There was once a man named Nicholas Winton. He was a 29-year-old stockbroker from Britain with no children. In 1938, Winton took a trip to Prague on the advice of a friend. Around that time, Nazi Germany had just annexed the Sudetenland thanks to the Munich Agreement, and that meant a lot of Jewish refugees from that area had fled to Czechoslovakia. 

Winton was horrified by the situation of the refugees, but particularly that of the Jewish children. 

So, Winton set up a base of operations in his hotel room, and for three weeks, he organized transports for children to bring them into Britain. Once back in Britain, he organized many of these children to find foster homes. 

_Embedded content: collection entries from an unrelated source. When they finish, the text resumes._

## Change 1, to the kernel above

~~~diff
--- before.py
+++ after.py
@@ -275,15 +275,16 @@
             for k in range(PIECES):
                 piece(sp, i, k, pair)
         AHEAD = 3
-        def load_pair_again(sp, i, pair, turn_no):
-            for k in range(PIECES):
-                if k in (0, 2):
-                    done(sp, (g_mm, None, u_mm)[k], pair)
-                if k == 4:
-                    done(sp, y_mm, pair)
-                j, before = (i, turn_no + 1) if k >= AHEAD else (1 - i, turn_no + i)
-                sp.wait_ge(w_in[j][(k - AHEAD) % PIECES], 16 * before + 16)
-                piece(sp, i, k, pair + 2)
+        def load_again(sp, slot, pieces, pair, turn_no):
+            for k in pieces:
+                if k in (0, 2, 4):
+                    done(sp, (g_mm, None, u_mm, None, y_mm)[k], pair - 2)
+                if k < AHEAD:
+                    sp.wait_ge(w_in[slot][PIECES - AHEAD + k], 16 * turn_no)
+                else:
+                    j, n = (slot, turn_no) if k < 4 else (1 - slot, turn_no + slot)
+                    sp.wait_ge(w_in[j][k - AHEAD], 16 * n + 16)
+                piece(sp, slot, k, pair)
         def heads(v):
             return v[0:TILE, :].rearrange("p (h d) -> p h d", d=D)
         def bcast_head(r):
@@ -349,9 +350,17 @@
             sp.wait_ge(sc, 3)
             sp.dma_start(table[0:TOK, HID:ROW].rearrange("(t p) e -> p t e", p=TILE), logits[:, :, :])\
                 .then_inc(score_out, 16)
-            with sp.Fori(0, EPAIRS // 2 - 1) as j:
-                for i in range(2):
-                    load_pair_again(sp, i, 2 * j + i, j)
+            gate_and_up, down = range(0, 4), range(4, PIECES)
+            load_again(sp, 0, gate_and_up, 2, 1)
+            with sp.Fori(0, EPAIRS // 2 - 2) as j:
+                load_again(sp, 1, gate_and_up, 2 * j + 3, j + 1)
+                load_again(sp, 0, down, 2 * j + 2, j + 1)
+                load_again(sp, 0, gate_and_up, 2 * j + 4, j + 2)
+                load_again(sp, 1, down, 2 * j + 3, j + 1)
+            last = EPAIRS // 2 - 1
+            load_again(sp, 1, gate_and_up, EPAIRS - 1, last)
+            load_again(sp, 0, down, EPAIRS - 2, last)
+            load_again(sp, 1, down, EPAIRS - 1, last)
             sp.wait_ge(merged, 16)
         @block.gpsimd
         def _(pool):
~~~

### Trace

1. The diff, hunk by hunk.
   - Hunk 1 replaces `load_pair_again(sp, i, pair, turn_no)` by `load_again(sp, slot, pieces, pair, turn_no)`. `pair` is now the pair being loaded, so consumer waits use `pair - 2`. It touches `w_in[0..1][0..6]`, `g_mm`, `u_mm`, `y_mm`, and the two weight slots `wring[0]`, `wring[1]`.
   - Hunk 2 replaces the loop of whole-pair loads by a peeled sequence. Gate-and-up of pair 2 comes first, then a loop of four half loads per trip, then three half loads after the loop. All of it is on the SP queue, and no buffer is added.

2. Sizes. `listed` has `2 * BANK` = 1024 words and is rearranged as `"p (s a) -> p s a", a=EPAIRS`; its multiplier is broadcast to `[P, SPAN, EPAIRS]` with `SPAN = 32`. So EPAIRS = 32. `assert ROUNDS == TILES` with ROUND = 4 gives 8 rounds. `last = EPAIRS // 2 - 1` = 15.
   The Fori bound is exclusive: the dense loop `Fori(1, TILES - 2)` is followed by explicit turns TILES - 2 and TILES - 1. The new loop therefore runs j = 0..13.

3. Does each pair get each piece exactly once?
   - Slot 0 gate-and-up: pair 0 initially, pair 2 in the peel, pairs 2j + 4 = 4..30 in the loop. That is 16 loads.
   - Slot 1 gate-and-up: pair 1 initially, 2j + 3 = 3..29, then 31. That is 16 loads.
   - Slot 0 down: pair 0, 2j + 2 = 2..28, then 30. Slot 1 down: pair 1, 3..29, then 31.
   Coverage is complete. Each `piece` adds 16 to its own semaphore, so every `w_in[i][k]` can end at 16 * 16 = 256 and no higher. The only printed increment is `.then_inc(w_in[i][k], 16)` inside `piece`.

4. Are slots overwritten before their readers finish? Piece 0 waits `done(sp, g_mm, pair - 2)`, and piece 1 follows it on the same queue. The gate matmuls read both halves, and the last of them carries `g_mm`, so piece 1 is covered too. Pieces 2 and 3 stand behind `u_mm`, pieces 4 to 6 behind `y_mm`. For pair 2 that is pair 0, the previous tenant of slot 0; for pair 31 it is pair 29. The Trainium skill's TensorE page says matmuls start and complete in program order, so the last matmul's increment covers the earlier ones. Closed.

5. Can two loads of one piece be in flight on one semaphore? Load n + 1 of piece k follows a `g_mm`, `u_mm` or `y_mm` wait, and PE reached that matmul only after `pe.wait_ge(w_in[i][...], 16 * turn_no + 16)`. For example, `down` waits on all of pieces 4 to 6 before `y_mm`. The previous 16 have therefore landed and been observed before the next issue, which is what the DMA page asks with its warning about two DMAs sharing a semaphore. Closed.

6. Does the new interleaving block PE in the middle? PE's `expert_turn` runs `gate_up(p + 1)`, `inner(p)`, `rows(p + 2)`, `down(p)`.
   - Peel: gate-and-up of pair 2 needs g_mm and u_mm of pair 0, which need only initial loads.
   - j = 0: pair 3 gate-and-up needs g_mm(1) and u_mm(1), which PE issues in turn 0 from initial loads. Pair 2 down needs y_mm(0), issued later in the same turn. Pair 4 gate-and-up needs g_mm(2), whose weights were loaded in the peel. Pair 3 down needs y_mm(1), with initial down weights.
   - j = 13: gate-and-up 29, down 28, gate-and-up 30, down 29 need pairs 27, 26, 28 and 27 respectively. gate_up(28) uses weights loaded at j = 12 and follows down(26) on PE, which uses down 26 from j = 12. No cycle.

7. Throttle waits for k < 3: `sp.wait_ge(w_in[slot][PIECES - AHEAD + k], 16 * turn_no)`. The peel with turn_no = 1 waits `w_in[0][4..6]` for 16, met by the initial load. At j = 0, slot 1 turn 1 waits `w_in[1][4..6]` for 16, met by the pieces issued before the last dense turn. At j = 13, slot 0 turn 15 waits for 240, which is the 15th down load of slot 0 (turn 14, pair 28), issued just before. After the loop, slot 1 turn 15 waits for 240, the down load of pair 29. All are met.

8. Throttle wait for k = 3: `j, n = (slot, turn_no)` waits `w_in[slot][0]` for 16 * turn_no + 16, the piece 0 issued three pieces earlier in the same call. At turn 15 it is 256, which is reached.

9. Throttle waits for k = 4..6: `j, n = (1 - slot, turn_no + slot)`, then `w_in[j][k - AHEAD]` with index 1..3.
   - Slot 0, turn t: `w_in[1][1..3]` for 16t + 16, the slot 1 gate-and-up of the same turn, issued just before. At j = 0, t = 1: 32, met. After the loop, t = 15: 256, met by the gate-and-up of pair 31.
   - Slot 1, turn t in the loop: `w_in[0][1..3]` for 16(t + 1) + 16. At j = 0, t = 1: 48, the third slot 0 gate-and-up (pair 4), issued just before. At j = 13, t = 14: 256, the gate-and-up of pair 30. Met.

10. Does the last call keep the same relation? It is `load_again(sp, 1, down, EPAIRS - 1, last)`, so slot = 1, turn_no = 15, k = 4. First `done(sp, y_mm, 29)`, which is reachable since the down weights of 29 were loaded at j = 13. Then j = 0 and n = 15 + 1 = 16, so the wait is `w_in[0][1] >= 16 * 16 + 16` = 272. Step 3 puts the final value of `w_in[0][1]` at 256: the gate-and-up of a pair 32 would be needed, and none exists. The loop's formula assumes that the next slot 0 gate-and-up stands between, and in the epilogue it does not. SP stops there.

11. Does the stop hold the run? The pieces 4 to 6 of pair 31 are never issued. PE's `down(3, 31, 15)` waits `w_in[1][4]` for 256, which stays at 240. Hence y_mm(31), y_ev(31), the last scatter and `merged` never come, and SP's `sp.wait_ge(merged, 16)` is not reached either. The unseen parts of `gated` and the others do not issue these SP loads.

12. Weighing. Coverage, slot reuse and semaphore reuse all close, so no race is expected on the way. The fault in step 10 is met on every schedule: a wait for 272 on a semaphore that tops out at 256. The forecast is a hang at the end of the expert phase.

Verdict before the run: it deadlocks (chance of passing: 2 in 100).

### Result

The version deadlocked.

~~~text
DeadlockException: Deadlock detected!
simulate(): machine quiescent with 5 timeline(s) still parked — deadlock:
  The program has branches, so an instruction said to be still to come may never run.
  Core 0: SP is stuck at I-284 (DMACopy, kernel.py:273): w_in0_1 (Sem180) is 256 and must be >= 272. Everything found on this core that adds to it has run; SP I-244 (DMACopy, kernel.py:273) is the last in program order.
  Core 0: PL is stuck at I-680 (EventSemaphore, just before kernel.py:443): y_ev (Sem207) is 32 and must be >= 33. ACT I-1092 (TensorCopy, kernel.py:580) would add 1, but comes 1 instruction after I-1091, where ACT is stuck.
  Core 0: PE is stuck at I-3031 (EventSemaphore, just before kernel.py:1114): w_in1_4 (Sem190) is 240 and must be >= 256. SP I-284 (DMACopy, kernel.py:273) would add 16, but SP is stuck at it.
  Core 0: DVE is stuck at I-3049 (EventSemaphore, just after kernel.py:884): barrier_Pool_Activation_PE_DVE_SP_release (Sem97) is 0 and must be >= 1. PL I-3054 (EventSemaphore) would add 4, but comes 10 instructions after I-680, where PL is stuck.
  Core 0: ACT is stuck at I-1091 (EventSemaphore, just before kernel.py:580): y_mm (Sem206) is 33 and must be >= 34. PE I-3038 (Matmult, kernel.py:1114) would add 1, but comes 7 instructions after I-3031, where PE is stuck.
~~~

The Nazis would soon invade and take over Prague, but Winton didn't stop his work. From the U.K., he continued to organize trains to bring children to the safety of Britain, literally under the noses of the Nazis. 

All told, he would extract 669 children, and would've gotten more had the Nazis not invaded Poland while trying to get the ninth train out. 

In 1988, Sir Nicholas Winton would be honored on the BBC program "That's Life," where he would be unknowingly seated in the front row, with many of the children he saved sitting next to and behind him. It's one of the more moving moments in television history. 

He's hardly the first, nor the last. Men stepping in to protect and save children that aren't their own is a common thread throughout history. Winton is one of the prime examples of how a man will go above and beyond to care for them.

It's sad to see how modern society has effectively erased the caring nature of men towards children from the consciousness of the public despite constant reminders of it.